External regulatory systems can make people behave one way or another. But it does not make them good people. Immanuel Kant was right in saying that being “good” is not primarily about producing good outcomes or having good feelings; rather, it is about acting from duty in accordance with moral law, using reason. The good person avoids bad behavior in part because he would feel guilty if he did otherwise; feeling guilty or uneasy about doing something wrong can be a sign that one’s conscience is sensitive to moral law. But at its core, moral goodness depends on whether a man chooses not to do wrong because he recognizes it as his duty to be good, not simply because he feels bad about it. It is this duty that also causes him to protest unjust social arrangements.
Alas, not everybody chooses to be good; some individuals require regulation. Shame and stigma are, in the end, indispensable for reproducing the good society. Those who are made to feel this way by others, or who have internalized the generalized other, are aware of the norms conducive to prosocial behavior. Danni did not fully internalize such norms. And he has rejected his duty to be good. It’s possible that he feels shame but is encouraged by those who tell him he should not feel this way. He needs help from those around him, not their affirmation; his failure to observe norms should not be positively sanctioned. It is not cruel to shame him. On the contrary, it is cruel to affirm his abnormality. In his right mind, he would not want this burden for himself. Nor would he wish to impose it on others. It is harmful to children and society more broadly to allow him to behave as if his perversion were normal. And it is harmful to Danni. He needs help to be a good person, and that begins by making sure he knows he is not.

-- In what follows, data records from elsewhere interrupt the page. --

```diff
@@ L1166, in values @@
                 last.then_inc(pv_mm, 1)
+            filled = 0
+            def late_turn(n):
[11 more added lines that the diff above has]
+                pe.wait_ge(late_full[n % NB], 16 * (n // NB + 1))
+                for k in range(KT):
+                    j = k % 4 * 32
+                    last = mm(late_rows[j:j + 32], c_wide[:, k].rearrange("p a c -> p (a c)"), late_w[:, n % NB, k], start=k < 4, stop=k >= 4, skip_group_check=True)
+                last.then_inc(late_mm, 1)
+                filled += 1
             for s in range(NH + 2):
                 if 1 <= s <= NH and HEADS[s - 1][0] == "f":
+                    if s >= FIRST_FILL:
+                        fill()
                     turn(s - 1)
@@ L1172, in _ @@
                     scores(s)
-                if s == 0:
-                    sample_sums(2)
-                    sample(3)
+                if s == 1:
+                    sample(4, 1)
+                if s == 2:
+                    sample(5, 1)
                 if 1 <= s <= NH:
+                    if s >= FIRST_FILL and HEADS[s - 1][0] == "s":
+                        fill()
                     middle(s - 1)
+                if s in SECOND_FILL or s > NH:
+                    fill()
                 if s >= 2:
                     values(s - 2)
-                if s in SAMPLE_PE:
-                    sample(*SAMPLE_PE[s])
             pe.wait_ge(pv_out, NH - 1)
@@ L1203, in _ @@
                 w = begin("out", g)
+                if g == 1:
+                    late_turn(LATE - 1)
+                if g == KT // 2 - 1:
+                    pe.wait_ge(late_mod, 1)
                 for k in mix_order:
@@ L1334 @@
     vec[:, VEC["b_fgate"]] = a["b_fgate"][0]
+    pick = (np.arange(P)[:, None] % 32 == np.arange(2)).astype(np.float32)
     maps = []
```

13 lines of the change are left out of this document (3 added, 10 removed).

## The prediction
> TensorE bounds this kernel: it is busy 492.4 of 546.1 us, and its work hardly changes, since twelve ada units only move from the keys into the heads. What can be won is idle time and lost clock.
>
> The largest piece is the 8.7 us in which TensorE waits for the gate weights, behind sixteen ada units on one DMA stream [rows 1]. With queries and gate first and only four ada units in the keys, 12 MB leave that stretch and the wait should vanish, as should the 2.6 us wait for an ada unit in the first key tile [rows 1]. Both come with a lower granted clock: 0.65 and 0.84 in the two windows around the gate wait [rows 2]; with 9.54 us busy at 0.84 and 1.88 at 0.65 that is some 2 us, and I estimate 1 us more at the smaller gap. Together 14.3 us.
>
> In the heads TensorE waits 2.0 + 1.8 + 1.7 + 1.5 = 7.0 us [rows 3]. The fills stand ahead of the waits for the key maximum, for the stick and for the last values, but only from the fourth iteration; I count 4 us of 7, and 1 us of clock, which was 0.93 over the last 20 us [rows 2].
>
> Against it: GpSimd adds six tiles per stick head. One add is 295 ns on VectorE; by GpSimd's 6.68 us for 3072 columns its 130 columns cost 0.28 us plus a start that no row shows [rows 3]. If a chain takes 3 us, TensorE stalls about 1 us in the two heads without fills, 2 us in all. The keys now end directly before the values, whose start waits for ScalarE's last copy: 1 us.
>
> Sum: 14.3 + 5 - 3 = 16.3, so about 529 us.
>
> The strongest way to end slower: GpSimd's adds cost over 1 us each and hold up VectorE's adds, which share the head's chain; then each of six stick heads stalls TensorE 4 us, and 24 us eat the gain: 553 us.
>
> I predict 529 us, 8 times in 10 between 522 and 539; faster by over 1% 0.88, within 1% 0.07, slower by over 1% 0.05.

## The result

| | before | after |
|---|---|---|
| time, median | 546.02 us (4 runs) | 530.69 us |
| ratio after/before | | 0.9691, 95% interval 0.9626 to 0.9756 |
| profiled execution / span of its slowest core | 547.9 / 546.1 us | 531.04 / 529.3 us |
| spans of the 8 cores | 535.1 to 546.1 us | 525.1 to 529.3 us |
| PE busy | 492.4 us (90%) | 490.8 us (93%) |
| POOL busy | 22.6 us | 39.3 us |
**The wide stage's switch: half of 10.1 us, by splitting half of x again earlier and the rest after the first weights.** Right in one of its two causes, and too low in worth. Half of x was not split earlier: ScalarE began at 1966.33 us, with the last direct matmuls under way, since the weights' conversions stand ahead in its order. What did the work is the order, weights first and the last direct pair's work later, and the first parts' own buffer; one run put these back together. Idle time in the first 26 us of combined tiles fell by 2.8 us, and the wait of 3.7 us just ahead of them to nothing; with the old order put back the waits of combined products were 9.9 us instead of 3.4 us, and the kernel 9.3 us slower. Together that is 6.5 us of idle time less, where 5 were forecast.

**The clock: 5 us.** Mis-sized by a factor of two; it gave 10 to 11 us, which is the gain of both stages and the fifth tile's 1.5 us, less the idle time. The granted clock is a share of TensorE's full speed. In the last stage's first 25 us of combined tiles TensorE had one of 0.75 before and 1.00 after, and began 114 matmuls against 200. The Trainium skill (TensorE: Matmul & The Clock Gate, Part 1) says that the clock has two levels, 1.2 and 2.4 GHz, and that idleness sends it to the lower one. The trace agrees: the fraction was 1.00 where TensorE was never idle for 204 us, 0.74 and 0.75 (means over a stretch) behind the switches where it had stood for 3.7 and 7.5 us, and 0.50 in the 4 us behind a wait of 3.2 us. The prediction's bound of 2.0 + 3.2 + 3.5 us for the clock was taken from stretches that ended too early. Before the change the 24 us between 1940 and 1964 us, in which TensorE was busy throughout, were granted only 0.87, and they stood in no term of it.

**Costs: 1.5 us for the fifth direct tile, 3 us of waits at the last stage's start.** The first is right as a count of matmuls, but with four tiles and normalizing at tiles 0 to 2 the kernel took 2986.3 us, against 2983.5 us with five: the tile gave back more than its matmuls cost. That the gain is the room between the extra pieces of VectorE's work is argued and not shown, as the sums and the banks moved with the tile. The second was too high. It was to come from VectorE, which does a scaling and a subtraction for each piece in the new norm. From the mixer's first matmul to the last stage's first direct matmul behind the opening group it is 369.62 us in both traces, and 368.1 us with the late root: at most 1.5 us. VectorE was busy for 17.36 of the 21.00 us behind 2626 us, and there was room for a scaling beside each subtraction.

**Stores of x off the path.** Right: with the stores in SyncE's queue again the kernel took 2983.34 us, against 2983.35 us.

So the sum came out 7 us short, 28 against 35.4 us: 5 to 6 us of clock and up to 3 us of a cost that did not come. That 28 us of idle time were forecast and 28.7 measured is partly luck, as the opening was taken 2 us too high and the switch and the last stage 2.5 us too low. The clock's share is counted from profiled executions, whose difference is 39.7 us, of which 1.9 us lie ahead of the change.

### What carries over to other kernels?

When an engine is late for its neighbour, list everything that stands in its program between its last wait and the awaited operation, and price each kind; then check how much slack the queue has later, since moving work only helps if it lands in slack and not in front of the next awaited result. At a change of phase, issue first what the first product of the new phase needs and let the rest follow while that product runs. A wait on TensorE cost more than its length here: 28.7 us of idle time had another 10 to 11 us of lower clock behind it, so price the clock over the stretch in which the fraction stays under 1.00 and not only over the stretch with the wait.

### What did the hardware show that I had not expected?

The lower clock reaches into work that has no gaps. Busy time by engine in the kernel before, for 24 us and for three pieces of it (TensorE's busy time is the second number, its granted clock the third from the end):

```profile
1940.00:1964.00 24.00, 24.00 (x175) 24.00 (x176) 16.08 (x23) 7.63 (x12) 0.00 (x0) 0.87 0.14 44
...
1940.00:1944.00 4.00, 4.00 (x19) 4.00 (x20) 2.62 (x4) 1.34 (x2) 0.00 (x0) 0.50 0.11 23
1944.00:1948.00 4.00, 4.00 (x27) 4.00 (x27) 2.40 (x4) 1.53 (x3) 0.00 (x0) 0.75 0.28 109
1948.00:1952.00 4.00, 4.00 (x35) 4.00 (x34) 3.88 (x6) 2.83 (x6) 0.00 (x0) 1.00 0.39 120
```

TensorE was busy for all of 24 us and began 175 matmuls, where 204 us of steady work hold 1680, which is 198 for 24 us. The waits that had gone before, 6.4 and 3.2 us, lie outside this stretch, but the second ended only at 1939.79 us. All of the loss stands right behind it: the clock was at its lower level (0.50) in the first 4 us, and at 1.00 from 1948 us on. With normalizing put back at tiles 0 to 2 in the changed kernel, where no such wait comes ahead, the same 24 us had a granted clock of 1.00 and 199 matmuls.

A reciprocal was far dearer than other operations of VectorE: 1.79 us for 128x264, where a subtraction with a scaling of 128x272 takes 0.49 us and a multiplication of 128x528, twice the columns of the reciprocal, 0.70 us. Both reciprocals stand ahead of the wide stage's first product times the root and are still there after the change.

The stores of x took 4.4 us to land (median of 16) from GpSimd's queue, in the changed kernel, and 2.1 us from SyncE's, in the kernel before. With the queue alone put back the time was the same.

Durkheim is correct that there will always be deviance. Regulation will always be necessary. But pathological levels of deviance risk social disintegration, and the degrees of regulation needed to reintegrate individuals under conditions of widespread anomie potentially come with their own pathologies. It is far better to prevent chaos rather than bring order to it. The police are necessary, but a police state is undesirable; such a situation indicates that the people have lost the capacity for self-regulation. And heaven help us if the anarchists are the ones policing us.
There is no assurance that a better order will be reestablished in the wake of the one that has served us well. It is not as if the jury is out on the question of whether anarchism or socialism is a suitable replacement for liberal capitalism. There may be a better order, but it has not been presented to us, and the evidence that we would be better off under a different system would have to be demonstrated before upending the present social order (which itself has been warped by corporate power). The goal of queer praxis is that what will replace the present order will not be one conducive to human thriving, but will allow pathology to reign.
The future of a free society depends on ensuring that society never accepts Danni and his ilk as normal, for if pathology is normalized, then the society itself becomes pathological. This is what the queer movement seeks: to make us all destructive deviants.